**YOUR ASSIGNMENT:** Each of the lines from the one that contains "out[name] = (out[name]" to the end of the entries below should be output exactly.

**DATA EXTRACT:**
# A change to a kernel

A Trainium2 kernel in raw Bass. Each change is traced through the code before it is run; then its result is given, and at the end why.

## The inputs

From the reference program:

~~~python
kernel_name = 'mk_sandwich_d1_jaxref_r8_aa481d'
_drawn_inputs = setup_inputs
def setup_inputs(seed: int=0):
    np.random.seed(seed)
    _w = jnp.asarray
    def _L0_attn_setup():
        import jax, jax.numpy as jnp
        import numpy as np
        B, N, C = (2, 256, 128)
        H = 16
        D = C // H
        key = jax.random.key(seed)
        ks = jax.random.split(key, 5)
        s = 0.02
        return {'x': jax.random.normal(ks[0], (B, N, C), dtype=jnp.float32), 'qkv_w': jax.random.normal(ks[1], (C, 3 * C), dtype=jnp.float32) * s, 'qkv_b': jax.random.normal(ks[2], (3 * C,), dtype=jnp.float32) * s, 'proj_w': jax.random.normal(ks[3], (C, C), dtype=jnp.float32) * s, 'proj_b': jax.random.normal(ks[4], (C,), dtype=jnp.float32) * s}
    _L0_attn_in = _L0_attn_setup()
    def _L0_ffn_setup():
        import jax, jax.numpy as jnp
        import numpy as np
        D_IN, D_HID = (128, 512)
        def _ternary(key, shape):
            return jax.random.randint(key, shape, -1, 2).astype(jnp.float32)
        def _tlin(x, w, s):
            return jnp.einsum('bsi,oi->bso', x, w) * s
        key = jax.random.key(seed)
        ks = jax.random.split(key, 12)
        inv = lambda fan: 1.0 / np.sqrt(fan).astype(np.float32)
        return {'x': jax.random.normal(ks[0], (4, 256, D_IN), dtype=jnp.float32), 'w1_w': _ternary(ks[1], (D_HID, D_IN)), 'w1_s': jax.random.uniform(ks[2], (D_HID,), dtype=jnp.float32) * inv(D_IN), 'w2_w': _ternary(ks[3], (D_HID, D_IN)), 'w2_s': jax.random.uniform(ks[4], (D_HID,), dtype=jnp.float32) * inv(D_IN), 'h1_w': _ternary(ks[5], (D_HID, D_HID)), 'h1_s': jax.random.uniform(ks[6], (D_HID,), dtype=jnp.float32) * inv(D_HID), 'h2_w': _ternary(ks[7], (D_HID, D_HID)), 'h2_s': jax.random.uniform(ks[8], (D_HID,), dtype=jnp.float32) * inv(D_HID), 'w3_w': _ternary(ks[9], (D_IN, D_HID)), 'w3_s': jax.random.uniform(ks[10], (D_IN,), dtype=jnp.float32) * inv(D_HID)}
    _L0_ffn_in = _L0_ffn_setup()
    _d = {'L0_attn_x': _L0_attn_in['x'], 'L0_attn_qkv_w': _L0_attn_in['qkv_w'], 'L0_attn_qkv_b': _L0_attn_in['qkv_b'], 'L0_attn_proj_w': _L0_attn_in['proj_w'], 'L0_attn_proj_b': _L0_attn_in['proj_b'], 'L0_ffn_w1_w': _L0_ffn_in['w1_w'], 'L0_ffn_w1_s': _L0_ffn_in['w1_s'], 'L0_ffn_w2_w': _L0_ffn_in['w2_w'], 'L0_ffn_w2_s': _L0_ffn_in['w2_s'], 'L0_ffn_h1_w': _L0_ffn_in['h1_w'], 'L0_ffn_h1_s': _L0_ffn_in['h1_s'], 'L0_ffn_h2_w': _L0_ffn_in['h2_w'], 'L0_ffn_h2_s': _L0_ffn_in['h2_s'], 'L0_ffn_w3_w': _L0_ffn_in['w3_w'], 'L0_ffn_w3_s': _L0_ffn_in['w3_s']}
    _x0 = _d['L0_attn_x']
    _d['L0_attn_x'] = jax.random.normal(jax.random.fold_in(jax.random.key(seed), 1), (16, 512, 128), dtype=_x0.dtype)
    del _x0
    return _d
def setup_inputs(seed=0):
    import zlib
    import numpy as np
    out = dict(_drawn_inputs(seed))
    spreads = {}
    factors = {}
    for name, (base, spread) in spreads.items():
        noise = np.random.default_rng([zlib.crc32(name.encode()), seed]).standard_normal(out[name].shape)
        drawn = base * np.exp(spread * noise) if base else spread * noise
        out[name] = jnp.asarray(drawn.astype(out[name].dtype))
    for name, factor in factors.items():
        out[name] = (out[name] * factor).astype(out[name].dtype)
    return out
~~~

**SOLUTION TO THIS TASK:**
        out[name] = (out[name] * factor).astype(out[name].dtype)
    return out
~~~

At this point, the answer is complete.